The Economic Policy Institute’s report distorts the records on unemployment of Governors Dayton and Walker

Yesterday, I wrote about how the Economic Policy Institute had been, shall we say, ‘creative’ in the way that it had presented the facts of economic growth in Minnesota and Wisconsin since Governors Dayton and Walker took office in January 2011. After looking at GDP, I turned to the section on unemployment (page 8 in the report). Sadly, I found a similarly ‘creative’ presentation of the facts.

Walker has outperformed Dayton on reducing unemployment

The EPI says

Job growth is obviously the key for reducing unemployment—thus it is not surprising that Minnesota was arguably more effective at reducing unemployment than Wisconsin was throughout the recovery. As shown in Figure A, Wisconsin reached a higher unemployment peak in the wake of the recession than Minnesota, hitting 9.2 percent in January 2010 compared with Minnesota’s peak of 8.1 percent in June 2009. By December 2010, the two states were down to 8.1 percent (Wisconsin) and 7.0 percent (Minnesota), and seven years later, both states have reached effectively the same unemployment rate, at 3.0 percent and 3.1 percent, respectively. 

Using data from the Bureau of Labor Statistics, we can see that Gov. Dayton inherited an unemployment rate of 7.1% and Gov. Walker inherited one of 8.1% (the figures for December 2010, the last month before they took office). Since then, as shown in Figure 1, Minnesota’s unemployment rate has fallen to 3.2% and Wisconsin’s has fallen to 2.9%. Simply put, Gov. Walker inherited an unemployment rate a full percentage point higher than Gov. Dayton did, and has got that down to a rate nearly a third of a percentage point lower. If we’re scoring, this is a clear win for Gov. Walker.

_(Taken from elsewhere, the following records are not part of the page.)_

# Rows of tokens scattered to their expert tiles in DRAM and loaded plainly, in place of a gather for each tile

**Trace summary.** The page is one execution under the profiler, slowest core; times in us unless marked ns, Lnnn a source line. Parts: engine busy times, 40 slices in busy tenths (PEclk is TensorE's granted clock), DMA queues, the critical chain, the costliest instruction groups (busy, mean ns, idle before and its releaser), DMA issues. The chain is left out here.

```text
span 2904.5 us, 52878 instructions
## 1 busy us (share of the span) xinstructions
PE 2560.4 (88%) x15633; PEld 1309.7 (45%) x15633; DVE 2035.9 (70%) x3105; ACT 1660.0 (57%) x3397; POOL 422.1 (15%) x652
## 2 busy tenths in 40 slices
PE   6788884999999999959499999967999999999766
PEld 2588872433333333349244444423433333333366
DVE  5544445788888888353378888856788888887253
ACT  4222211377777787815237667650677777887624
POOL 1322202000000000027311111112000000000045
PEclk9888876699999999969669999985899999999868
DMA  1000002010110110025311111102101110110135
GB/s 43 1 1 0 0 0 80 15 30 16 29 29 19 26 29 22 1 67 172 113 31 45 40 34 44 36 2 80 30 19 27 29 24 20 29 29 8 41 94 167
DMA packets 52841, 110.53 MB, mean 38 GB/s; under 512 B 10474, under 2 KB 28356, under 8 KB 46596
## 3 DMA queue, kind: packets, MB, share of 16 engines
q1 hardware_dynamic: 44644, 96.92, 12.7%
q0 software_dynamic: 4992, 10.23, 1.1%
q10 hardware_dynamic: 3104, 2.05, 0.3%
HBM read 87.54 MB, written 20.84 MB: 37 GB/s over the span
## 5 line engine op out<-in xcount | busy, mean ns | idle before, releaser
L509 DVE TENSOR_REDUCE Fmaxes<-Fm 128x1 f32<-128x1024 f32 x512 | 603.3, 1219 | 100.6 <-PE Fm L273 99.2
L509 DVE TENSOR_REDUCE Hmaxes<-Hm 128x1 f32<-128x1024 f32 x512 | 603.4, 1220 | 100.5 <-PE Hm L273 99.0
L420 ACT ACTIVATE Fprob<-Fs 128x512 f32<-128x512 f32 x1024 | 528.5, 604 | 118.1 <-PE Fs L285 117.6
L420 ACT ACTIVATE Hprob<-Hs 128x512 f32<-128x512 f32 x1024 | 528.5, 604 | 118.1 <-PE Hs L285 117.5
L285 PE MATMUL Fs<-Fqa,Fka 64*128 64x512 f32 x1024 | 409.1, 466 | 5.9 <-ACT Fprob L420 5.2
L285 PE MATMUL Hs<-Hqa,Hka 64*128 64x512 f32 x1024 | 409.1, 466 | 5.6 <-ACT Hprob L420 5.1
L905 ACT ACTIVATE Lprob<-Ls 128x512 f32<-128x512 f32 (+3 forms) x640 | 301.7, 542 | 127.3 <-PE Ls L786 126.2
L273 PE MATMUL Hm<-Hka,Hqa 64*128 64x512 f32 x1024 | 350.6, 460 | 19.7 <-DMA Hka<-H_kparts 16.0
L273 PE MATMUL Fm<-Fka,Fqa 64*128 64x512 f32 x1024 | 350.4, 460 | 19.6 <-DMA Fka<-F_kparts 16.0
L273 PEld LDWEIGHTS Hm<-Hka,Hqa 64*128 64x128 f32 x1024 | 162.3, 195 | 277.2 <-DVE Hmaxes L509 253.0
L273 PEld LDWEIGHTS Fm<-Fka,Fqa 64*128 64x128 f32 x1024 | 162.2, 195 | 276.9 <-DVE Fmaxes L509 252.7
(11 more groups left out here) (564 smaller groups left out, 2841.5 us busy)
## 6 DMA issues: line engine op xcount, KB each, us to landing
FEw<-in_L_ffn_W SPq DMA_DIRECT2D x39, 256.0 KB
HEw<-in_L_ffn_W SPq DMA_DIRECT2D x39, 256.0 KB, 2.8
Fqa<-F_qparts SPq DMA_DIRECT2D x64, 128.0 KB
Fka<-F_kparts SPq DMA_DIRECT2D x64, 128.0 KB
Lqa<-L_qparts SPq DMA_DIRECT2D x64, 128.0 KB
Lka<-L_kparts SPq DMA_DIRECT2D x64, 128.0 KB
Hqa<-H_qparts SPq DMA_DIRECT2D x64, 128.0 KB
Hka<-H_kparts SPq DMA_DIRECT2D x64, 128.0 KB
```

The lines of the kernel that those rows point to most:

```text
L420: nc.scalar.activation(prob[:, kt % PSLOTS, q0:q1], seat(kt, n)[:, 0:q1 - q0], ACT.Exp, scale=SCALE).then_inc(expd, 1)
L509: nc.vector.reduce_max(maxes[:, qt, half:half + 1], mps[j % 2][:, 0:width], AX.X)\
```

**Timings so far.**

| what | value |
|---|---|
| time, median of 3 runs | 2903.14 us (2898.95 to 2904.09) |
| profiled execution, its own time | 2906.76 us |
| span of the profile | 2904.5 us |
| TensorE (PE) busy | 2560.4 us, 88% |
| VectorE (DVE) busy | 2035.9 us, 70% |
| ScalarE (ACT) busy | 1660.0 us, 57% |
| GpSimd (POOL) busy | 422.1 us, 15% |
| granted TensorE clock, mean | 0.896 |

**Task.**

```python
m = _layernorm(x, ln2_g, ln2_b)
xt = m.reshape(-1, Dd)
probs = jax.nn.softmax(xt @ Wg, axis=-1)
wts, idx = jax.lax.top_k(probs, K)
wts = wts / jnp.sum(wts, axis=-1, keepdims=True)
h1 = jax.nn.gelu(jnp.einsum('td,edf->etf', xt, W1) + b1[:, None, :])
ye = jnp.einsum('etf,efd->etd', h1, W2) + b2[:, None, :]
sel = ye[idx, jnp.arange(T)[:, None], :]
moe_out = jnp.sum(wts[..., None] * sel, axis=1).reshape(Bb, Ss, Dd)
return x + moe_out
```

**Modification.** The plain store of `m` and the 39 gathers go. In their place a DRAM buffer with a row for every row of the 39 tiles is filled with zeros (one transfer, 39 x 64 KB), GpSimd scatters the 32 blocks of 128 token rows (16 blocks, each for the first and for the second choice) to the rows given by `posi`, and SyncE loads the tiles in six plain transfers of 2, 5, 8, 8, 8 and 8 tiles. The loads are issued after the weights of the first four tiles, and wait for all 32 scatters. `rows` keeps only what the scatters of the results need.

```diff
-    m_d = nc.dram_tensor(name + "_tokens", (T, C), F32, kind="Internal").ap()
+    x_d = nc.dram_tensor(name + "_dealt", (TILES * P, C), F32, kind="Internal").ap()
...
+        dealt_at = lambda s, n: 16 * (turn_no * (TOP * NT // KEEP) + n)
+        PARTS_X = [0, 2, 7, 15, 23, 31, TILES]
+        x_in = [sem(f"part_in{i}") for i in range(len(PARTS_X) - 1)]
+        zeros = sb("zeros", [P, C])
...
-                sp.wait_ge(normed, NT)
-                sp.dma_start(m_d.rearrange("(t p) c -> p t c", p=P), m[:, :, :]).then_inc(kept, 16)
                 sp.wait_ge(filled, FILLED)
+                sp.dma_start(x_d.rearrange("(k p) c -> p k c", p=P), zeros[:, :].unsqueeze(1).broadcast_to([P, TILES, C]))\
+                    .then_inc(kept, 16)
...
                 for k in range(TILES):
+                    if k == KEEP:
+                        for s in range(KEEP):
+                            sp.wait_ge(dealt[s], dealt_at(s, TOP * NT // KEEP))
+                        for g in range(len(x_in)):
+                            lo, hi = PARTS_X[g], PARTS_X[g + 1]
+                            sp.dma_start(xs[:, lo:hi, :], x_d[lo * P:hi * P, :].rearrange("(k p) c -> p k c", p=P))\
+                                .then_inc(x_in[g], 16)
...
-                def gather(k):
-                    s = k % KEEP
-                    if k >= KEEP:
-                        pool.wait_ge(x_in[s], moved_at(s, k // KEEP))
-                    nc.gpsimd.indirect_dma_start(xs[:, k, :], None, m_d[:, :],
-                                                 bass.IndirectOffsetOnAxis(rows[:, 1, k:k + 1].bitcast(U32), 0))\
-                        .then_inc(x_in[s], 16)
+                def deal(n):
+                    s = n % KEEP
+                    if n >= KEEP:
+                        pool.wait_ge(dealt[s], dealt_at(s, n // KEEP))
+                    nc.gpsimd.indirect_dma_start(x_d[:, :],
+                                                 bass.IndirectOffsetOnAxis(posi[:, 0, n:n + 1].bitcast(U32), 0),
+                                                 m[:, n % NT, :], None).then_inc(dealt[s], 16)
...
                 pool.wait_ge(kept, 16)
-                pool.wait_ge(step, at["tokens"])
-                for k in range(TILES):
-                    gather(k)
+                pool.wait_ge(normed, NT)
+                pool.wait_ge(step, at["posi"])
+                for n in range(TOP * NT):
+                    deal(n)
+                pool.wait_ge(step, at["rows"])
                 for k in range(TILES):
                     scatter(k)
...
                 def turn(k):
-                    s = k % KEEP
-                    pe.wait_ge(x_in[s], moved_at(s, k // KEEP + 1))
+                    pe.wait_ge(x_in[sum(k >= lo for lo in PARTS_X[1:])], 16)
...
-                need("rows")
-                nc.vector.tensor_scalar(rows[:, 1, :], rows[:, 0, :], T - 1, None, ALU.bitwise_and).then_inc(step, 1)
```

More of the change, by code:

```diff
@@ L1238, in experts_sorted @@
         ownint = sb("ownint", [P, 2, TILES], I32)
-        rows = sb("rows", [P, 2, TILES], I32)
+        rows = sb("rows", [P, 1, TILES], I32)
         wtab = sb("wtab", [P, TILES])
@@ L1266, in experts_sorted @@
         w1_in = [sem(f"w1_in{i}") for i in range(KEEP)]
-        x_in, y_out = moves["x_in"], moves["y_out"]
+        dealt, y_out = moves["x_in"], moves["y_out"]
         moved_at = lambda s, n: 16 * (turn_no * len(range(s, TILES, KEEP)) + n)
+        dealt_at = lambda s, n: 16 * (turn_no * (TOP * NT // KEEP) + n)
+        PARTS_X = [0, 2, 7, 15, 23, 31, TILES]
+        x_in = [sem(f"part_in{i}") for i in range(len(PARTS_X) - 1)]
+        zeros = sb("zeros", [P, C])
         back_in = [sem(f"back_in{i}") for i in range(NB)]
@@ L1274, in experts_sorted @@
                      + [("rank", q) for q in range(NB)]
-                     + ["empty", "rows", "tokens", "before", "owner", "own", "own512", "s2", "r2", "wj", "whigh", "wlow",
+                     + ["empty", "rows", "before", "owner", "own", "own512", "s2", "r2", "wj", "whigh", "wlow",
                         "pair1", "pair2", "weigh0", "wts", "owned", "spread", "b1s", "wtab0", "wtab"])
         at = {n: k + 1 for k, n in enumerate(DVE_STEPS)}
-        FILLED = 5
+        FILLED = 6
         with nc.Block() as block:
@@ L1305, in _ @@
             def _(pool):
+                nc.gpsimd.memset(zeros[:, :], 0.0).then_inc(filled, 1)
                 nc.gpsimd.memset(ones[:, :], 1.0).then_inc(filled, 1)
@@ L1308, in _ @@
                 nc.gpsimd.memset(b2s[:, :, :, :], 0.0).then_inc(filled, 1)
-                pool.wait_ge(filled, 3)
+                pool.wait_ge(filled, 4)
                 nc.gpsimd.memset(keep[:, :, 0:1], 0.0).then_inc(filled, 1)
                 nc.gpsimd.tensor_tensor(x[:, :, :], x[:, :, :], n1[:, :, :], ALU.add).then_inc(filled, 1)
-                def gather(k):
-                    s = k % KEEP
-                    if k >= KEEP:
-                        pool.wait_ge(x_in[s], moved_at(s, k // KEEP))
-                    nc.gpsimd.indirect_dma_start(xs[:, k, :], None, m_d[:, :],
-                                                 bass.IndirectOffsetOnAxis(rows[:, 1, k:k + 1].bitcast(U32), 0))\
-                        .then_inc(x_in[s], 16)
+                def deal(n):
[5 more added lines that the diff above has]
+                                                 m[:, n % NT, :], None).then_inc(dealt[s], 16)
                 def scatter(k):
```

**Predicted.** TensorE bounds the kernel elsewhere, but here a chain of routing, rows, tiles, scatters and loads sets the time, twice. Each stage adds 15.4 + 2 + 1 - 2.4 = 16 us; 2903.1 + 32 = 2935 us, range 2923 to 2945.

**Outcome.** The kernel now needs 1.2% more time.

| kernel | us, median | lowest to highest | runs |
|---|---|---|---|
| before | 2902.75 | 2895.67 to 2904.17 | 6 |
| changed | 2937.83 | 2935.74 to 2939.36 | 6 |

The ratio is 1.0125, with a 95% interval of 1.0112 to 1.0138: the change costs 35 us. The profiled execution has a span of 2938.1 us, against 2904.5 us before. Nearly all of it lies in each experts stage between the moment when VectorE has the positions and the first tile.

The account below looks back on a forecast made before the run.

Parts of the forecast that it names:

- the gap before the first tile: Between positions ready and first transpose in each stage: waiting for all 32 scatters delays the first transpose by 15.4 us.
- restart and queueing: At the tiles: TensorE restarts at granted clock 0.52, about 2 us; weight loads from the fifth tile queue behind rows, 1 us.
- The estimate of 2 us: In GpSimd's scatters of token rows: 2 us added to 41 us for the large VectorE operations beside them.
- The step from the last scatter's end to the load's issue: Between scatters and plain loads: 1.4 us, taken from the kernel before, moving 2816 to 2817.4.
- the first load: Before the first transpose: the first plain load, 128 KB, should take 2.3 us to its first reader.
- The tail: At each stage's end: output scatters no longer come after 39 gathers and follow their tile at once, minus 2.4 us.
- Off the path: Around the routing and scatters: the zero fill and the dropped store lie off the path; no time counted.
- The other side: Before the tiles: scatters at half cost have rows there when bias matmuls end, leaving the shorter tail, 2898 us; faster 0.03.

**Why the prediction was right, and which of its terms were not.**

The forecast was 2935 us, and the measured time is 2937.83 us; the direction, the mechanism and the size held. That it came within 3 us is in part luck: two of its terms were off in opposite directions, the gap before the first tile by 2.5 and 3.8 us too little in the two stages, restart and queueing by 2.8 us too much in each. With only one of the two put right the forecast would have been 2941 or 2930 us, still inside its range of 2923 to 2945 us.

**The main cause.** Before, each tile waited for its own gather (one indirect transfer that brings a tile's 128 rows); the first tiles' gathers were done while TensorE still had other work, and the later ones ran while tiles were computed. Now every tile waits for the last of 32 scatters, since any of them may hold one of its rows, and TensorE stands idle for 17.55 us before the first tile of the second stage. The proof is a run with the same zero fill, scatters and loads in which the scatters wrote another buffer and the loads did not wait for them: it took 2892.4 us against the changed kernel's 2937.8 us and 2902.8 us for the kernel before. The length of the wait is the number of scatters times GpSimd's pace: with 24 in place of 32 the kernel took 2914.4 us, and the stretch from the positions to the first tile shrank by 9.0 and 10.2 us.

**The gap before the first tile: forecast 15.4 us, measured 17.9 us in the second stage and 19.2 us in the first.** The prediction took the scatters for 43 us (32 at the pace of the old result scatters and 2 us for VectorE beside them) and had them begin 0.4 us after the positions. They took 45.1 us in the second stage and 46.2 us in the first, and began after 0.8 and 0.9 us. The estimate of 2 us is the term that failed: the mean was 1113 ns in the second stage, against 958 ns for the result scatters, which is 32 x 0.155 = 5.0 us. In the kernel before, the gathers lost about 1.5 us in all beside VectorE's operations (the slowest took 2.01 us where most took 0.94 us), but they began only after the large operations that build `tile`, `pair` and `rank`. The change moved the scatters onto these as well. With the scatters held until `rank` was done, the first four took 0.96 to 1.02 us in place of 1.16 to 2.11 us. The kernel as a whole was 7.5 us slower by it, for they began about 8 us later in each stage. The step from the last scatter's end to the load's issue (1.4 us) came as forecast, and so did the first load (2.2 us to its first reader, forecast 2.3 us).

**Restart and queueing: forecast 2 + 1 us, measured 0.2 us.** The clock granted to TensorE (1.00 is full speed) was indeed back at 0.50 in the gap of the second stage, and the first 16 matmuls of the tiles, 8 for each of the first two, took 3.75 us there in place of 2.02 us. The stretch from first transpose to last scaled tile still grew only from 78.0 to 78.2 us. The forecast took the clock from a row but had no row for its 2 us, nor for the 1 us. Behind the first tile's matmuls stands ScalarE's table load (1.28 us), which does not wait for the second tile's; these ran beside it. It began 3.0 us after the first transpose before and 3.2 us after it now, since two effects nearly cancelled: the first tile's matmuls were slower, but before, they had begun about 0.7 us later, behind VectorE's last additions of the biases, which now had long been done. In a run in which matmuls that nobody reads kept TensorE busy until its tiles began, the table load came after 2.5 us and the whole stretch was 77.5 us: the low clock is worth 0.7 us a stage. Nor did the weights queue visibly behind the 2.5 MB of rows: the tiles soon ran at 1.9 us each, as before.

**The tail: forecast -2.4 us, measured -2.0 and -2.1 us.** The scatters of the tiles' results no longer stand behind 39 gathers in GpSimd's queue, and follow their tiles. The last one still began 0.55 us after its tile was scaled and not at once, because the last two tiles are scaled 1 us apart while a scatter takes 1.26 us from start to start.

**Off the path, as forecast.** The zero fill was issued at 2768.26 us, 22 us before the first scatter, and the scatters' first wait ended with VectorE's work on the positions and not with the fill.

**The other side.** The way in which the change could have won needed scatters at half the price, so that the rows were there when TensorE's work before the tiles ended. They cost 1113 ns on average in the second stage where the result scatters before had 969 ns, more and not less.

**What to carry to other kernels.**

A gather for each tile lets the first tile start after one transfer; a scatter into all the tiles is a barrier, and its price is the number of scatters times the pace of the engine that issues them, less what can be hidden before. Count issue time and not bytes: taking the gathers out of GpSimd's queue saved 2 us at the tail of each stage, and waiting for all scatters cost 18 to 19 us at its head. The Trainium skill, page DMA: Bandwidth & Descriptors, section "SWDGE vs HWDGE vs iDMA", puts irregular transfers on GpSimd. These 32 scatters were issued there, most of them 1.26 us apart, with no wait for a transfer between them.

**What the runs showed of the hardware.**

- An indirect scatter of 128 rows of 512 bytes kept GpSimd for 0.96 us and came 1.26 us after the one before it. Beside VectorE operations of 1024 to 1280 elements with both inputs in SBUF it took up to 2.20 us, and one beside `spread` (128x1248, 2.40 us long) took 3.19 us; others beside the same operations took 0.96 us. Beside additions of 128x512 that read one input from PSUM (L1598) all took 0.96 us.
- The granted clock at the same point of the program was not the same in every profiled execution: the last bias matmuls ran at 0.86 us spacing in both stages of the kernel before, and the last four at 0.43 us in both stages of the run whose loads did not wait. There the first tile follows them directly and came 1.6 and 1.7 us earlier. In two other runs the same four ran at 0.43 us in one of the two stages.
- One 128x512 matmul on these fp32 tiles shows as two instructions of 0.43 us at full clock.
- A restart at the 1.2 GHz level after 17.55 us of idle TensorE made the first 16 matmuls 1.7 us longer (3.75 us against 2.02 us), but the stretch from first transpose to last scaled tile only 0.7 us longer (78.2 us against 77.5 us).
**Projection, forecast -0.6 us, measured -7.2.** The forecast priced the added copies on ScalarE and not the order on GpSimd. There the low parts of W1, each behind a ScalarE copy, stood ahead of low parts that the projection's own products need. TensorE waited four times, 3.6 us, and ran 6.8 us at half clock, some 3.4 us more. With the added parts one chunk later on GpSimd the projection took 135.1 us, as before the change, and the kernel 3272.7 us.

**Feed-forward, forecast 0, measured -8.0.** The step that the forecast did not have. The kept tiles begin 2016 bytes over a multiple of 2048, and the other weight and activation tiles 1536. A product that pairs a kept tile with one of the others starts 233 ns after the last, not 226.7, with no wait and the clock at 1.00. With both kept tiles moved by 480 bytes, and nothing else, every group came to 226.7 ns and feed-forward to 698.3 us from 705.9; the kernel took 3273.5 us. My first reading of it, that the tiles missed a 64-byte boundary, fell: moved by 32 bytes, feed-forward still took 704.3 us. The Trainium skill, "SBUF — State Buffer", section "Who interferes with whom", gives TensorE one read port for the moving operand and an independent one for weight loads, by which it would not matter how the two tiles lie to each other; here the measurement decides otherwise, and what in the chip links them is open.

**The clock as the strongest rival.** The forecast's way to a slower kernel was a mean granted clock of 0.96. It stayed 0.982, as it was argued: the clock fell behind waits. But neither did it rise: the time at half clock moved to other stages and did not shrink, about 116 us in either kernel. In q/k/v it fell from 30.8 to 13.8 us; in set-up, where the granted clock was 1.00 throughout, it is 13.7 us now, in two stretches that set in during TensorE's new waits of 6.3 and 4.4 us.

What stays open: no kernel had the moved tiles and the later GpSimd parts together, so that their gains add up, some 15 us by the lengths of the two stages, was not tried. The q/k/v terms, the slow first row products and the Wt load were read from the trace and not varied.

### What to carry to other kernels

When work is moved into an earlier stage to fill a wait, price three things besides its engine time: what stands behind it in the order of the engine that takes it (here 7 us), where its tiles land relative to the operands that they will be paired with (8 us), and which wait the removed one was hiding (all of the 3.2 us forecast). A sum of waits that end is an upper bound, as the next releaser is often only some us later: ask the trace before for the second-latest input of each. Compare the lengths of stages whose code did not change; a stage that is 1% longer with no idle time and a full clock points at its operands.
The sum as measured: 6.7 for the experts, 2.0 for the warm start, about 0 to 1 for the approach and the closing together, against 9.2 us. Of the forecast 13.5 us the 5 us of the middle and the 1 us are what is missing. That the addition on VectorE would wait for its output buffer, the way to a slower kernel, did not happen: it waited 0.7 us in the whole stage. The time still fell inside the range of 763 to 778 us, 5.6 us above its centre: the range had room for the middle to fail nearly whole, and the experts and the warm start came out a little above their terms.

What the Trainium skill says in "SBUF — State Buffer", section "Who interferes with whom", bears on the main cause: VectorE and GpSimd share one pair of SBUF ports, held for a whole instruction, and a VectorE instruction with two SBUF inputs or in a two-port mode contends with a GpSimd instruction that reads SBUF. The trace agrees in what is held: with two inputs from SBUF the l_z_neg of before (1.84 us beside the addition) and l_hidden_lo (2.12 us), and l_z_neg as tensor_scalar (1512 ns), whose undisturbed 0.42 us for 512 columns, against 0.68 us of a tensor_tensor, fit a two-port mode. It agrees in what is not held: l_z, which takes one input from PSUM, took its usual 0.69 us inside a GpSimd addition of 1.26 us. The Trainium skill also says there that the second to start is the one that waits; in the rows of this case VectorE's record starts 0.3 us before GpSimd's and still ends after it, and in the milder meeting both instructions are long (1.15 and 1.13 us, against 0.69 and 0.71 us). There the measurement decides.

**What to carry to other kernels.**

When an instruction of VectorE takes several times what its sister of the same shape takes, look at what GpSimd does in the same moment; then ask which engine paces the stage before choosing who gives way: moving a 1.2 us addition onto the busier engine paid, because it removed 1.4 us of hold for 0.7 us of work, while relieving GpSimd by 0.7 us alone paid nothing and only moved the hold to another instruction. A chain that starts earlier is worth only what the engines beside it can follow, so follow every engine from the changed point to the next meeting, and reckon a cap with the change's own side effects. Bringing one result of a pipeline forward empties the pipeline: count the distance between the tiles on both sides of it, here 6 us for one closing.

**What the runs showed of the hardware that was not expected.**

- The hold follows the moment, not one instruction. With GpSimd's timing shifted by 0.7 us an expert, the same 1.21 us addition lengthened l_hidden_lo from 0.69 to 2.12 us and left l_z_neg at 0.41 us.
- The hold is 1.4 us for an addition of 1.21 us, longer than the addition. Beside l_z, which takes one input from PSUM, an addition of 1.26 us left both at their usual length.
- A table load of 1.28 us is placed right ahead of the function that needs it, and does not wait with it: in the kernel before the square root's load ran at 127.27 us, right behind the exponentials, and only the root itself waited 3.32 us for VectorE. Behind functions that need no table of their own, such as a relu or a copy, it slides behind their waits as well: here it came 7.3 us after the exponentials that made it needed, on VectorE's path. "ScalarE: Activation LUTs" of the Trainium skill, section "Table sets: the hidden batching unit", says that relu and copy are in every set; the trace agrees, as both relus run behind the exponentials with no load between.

Figure 1 – Unemployment rates in Minnesota and Wisconsin, December 2010 to March 2018, %

Source: Bureau of Labor Statistics

But that is not how the EPI reports it.

However, the fact that they have arrived at the same place by December 2017 hides the fact that the path to get there was noticeably different. Minnesota was back at its prerecession (December 2007) unemployment rate of 4.7 percent by September 2013, fewer than three years after Governor Dayton took office. In contrast, it took until December of 2014—15 months later—for Wisconsin to reach its pre-recession unemployment rate of 4.8 percent.

This is incredibly misleading. In the race to these pre-recession levels of unemployment, 4.7% for Minnesota and 4.8% for Wisconsin, Gov. Walker was starting from a rate of 8.1% and Gov. Dayton was starting from a rate of 7.1%. The EPI takes no account of this handicap. In fact, since December 2010, Wisconsin’s unemployment rate has fallen by 5.2 percentage points and Minnesota’s has fallen by 3.9. The reduction in the unemployment rate has been faster in Wisconsin under Gov. Walker than it has in Minnesota under Gov. Dayton.

It is fun to compare neighboring states. Sometimes, it can even be useful. But the sort of distortion the EPI is guilty of in this report helps nobody.

John Phelan is an economist at the Center of the American Experiment.